Belanda mengirim utusan untuk meminta I Gusti Ngurah Rai menyerah. Jika ia menyerah, ia dan pasukannya akan diampuni. Tawaran itu datang dari Kapten Infanteri Belanda JBT Konig, salah satu petugas Batalyon Infanteri KNIL Gajah Merah, pasukan Belanda yang diarahkan untuk menduduki Bali. JBT Konig dekat dengan I Gusti Ngurah Rai.

Konig adalah salah satu perwira KNIL yang mengawasi Pendidikan Perwira Prajoda di Gianyar, Bali sebelum kedatangan Jepang. I Gusti Ngurah Rai bergabung dengan Prajoda sebelum pecahnya Perang Pasifik.

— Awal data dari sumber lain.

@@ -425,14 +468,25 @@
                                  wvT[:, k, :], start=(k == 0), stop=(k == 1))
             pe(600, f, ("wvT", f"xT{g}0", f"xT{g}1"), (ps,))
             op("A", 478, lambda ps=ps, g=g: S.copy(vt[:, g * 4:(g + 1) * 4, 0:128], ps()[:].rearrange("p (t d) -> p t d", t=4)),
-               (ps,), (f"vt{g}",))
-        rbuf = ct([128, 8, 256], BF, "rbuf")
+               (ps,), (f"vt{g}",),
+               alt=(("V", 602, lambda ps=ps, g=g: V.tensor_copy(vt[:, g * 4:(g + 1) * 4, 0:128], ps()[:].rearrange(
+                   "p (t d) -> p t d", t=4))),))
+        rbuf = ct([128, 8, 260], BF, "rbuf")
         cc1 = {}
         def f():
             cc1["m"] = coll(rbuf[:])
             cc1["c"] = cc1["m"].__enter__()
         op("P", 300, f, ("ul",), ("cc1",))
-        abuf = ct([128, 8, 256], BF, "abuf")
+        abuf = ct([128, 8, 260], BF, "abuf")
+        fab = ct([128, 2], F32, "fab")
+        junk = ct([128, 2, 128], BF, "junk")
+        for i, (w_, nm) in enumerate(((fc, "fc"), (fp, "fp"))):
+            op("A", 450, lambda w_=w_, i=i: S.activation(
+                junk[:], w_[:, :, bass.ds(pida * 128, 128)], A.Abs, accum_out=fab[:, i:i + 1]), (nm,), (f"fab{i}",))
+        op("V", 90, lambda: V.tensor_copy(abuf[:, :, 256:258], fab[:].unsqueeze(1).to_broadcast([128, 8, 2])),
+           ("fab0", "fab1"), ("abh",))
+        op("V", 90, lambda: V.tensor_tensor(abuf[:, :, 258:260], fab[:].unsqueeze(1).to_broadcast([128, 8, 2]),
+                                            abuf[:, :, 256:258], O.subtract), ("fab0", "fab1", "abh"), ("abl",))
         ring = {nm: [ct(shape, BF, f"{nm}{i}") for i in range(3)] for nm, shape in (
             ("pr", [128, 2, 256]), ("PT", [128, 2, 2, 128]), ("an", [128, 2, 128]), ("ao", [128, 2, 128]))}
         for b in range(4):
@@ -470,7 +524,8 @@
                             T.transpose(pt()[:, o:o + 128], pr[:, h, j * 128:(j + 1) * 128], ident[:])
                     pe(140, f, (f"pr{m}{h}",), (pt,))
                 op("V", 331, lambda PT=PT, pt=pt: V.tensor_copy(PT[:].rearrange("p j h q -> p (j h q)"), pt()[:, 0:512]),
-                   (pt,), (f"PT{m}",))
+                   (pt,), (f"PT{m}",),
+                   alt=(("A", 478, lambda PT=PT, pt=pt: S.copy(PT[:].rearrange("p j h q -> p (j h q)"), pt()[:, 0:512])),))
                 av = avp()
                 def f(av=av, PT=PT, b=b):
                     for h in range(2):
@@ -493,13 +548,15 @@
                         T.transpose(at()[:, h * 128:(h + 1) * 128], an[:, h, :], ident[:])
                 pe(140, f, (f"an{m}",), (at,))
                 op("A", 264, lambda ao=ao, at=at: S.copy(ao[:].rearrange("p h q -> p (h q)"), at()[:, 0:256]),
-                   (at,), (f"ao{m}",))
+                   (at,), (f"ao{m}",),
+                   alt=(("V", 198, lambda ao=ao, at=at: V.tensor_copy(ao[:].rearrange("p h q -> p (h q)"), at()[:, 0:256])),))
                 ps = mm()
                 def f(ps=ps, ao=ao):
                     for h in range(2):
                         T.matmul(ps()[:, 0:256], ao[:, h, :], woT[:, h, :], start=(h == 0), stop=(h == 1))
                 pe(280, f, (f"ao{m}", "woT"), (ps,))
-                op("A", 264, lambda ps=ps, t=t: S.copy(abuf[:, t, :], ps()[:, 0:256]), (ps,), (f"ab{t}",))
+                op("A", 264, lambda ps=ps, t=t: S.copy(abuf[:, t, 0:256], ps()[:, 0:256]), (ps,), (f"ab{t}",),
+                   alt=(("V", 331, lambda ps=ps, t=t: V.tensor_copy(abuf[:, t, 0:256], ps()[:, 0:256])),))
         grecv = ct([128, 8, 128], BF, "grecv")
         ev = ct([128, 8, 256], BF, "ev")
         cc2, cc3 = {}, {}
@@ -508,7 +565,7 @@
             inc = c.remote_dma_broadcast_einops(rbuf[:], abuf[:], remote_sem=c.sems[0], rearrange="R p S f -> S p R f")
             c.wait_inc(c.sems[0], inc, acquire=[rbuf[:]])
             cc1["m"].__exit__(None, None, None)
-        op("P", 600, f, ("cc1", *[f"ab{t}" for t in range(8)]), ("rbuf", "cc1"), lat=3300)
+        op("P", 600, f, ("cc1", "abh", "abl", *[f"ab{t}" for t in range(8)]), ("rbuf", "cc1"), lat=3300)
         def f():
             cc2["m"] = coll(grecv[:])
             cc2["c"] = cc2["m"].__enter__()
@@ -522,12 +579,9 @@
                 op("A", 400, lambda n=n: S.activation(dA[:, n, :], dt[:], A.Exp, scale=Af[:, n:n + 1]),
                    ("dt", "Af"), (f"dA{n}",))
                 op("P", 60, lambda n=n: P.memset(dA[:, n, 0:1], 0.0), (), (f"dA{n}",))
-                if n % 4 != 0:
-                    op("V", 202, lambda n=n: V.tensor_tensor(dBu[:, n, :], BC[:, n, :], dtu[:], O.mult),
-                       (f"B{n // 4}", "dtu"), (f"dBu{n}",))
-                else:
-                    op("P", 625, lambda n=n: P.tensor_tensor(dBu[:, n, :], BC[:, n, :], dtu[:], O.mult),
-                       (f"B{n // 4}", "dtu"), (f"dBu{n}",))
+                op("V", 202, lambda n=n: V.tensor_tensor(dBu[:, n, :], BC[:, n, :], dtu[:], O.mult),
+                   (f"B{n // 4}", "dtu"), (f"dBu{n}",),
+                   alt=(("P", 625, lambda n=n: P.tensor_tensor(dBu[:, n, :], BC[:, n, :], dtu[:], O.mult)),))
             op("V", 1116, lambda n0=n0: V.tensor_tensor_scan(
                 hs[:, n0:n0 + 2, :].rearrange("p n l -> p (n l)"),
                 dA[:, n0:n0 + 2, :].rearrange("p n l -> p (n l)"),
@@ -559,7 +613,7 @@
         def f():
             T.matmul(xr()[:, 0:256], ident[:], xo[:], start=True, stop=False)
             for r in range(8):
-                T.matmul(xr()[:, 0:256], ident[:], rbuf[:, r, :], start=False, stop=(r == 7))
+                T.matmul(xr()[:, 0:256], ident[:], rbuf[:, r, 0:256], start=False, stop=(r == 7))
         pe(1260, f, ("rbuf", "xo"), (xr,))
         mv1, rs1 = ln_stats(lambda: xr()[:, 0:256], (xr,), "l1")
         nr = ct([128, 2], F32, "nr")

Suatu saat, I Gusti Ngurah Rai bahkan menyelamatkan Konig dan seorang perwira KNIL lainnya dengan membantu mereka melarikan diri ke Jawa ketika Jepang mulai menyerbu. Namun, I Gusti Ngurah Rai menolak tawaran menyerah kepada Belanda, meskipun tawaran itu datang dari Konig, mantan atasannya. Untuk menjaga semangat pasukan Indonesia di bawah komandonya, I Gusti Ngurah Rai tidak menjawab surat Konig. Jawaban I Gusti Ngurah Rai ditujukan langsung kepada atasannya, Letnan Kolonel Belanda Termeulen, pada 18 Mei 1946.

“Merdeka. Kami telah menerima tawaran Anda. Kami dengan ini menyampaikan jawaban berikut: Keamanan Bali adalah tanggung jawab kami. Sejak pasukan Anda mendarat, pulau ini menjadi tidak aman. Keamanan telah terganggu karena Anda mengkhianati keinginan rakyat yang telah menyatakan kemerdekaannya. Mengenai tawaran untuk bernegosiasi, kami serahkan kepada kebijaksanaan pemimpin di Jawa. Bali bukanlah tempat untuk perundingan diplomatik. Dan saya tidak berada dalam posisi untuk berkompromi. Atas nama rakyat Bali, saya hanya menginginkan hilangnya Belanda dari pulau Bali atau sebaliknya saya bisa menjanjikan bahwa kami akan terus bertarung sampai tujuan kami tercapai. Jika Anda memilih tinggal di Bali, pulau Bali akan menjadi pertempuran darah antara pasukan Anda dan kami.”

Demikianlah jawaban I Gusti Ngurah Rai. Demikianlah ketegasan I Gusti Ngurah Rai dalam menghadapi penjajah Belanda. Suratnya mencerminkan jiwa patriotiknya dan ketidaksediaannya untuk berkompromi dalam pengabdian untuk melawan penjajah. Ia menjawab tawaran menyerah dari Belanda dengan teriakan “Puputan, Puputan”, yang berarti pertempuran total. Oleh karena itu perang ini disebut sebagai pertempuran Puputan di Margarana, atau “perang total”. Pada 19 November 1946, di Desa Margarana dekat Ubud, I Gusti Ngurah Rai memimpin pasukan TNI (kala itu dikenal sebagai TRI) dalam pertempuran sengit melawan pasukan Belanda. Selama beberapa hari, Belanda terus melakukan pengepungan terhadap desa.

Meski menghadapi pasukan Belanda yang personel dan persenjataannya jauh lebih canggih dan bahkan didukung oleh pembom taktis, I Gusti Ngurah Rai, Komandan Resimen TRI Sunda Kecil (setara pangkat Pangdam saat ini), dan pasukannya terus berjuang tanpa henti.

Pertempuran sengit dimulai di pagi hari hingga akhirnya, tidak ada lagi tembakan yang ditembakkan dari pihak Indonesia di sore hari. I Gusti Ngurah Rai, Komandan Resimen TRI Sunda Kecil, dan Kepala Staf Resimen TRI Sunda Kecil, I Gusti Putu Wisnu, termasuk dalam semua pasukan TRI di pertempuran tersebut, telah tewas.

Sikap dan tindakan I Gusti Ngurah Rai dan pasukannya telah memberikan tradisi kepemimpinan militer yang luar biasa dan inspiratif bagi generasi TNI berikutnya. I Gusti Ngurah Rai memimpin dengan contoh, memimpin dari garis depan, dan membuktikan patriotismenya dengan mengorbankan tubuh dan jiwa.